Una de las aldeas que en otra época formaban parte del feudo se llamaba Sankt Margarethen. Era la más importante de las aldeas de los alrededores y en ella tenía su sede la alcaldía donde se resolvían los asuntos de la región. Un día, Marschall se encargó de cumplir ciertas diligencias en la alcaldía, y mientras hablaba con el secretario de ella imaginó el momento aquel en que el último Ainether señor del dominio se presentó en la oficina y pronunció las siguientes palabras que reflejaban el nuevo orden social: «Muy bien, hasta ahora ustedes me han pertenecido; ahora yo les pertenezco. Es muy amable de su parte el que por lo menos me hayan dejado el patronazgo».

El patronazgo consistía en la obligación de sostener la iglesia. Marschall la visitó después de abandonar la alcaldía. Era un edificio muy antiguo, que se hundía en el centro del pequeño cementerio. Quizá originariamente no estuviera dedicada a Santa Margarita, sino a San Miguel. En efecto, San Miguel venía a reemplazar a muchas divinidades locales, particularmente una de origen eslavo, que la gente del lugar no se había resignado a perder del todo. Desde luego que de esto ya nadie sabía nada.

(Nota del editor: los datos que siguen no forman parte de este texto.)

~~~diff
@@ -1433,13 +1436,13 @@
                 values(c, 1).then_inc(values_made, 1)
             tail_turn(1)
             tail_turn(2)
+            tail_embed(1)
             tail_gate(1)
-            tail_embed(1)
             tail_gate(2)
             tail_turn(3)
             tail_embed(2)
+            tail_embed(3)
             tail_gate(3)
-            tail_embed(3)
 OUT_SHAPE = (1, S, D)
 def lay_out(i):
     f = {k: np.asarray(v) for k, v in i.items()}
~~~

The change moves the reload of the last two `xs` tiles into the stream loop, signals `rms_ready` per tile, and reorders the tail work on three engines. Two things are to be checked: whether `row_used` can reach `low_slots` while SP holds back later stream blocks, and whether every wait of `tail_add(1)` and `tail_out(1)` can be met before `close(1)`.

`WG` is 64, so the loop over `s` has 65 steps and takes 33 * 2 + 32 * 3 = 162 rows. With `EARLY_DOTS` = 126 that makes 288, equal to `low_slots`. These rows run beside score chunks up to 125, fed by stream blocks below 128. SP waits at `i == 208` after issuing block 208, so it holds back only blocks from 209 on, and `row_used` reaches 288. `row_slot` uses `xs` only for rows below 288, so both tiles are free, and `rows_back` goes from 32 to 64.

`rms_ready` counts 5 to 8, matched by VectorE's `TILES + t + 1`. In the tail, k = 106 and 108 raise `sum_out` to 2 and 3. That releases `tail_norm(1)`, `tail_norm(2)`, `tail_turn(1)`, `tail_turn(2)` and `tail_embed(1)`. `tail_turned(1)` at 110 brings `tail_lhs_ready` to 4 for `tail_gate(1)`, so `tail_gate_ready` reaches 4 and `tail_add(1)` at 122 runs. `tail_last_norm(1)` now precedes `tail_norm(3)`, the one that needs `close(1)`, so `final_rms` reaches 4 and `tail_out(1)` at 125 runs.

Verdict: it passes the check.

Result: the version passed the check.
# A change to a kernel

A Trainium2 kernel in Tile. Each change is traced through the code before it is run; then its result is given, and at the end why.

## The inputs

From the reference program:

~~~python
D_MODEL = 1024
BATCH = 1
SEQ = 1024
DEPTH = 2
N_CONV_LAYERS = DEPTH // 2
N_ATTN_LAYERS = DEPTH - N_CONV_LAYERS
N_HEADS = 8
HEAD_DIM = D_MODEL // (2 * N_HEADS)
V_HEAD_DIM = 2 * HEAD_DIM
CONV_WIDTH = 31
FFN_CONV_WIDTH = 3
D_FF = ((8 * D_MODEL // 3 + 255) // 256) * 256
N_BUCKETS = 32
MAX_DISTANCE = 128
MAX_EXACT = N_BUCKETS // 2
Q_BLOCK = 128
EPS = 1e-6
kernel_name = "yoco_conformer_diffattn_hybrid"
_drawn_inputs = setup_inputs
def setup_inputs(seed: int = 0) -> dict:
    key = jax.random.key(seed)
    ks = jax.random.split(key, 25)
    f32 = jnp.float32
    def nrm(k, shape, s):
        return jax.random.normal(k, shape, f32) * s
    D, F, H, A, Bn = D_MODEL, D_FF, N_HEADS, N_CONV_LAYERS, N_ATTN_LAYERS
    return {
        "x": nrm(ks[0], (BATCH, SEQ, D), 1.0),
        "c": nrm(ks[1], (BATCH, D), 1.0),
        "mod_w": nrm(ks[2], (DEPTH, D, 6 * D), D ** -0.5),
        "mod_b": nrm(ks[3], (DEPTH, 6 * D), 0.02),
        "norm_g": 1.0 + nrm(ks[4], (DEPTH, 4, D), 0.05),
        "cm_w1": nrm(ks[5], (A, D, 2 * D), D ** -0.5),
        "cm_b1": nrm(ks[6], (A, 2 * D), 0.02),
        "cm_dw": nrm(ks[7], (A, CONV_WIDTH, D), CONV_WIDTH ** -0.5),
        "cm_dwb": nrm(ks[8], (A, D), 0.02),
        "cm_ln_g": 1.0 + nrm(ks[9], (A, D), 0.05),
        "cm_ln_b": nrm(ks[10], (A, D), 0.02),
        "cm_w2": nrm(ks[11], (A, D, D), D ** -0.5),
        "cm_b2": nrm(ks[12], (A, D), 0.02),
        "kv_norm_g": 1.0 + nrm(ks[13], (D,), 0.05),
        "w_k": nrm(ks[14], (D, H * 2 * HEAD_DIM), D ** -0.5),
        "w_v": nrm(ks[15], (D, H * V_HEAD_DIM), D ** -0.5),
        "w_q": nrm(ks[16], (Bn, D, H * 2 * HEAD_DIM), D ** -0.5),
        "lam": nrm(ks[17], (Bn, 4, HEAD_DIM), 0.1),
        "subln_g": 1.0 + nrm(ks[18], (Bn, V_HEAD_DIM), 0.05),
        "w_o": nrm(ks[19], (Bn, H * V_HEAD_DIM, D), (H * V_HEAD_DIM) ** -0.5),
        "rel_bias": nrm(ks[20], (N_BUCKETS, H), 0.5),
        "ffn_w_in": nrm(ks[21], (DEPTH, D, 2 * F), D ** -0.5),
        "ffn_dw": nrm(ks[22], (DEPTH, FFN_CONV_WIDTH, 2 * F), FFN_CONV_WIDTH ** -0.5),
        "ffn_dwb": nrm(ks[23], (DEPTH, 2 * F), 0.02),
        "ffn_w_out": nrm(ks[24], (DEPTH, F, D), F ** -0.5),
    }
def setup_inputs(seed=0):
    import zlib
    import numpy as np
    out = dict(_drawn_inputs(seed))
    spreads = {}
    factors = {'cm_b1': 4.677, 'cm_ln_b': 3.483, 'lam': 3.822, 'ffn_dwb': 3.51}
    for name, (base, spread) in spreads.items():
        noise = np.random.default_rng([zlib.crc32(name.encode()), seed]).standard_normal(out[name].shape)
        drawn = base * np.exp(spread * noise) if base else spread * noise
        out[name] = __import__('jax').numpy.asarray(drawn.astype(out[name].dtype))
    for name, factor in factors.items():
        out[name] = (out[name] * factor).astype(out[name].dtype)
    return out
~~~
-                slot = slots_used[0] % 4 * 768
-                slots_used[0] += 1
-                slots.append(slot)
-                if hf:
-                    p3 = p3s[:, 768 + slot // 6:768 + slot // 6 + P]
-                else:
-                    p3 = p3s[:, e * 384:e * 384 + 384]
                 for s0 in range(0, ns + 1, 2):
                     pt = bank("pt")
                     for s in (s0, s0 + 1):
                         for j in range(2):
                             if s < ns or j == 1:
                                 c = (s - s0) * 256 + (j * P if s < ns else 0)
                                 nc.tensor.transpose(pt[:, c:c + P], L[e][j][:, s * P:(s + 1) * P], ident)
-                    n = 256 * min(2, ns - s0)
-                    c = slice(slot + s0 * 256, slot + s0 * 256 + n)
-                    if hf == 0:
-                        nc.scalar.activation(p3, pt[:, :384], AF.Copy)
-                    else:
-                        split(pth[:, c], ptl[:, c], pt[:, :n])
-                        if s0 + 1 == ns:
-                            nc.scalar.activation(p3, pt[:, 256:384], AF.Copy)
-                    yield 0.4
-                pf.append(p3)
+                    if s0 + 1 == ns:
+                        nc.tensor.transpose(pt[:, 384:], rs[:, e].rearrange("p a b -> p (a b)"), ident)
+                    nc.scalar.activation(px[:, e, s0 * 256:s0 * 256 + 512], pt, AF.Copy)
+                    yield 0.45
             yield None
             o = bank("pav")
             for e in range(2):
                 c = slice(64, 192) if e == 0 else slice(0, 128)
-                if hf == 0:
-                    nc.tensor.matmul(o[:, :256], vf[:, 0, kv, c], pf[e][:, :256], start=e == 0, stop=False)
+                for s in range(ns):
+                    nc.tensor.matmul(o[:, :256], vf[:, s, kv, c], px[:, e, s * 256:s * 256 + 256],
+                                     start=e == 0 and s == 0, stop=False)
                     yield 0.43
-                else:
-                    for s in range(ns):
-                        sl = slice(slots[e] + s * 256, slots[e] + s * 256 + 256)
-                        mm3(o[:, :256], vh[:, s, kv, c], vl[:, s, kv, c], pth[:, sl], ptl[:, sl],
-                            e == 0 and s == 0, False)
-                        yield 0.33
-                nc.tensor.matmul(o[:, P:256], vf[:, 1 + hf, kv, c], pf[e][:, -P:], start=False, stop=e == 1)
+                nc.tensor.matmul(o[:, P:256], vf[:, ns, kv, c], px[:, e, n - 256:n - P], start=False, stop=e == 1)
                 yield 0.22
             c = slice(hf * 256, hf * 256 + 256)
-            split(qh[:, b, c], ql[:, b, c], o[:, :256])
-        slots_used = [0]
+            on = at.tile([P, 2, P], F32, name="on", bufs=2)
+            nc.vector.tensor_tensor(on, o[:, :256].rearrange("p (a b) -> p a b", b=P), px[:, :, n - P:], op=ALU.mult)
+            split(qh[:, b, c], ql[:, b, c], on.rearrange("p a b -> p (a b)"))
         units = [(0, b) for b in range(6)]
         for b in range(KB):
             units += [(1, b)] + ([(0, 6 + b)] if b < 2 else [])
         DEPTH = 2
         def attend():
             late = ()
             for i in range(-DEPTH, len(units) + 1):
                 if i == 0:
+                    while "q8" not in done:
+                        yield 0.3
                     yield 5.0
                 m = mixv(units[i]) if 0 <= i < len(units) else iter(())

Junto a las paredes de la iglesia se veían varias lápidas funerarias muy antiguas, entre ellas las de la familia de los Thannhausen, las de los Tachsperg, las de los Lerchenaus y, desde luego, también las de los Ungnad. La torre de la iglesia pudo haber servido, asimismo, como fortaleza del lugar. Era una torre poco elevada. En la planta baja se hallaba la sacristía, bien modesta por cierto; evidentemente, los Ainether habían preferido convertirse en celosos católicos de la Contrarreforma antes que gastar dinero en nombre de Dios. En el primer piso había una tribuna, desde la que podía contemplarse el interior de la iglesia. Sin duda era allí donde Urban Ainether, con su ropa de terciopelo, vigilaba las oraciones de sus súbditos, mientras un criado hacía pasear por el atrio de la iglesia a sus caballos napolitanos o de cualquier otra raza famosa. Las paredes de la tribuna estaban cubiertas con frescos que el tiempo aún injuriaba. El piso era de baldosas rojas en las que todavía podían vislumbrarse sutiles motivos florales. Un sinnúmero de moscas muertas habían quedado apresadas en las telarañas de las ventanas, por las que penetraba en la iglesia una luz blancuzca.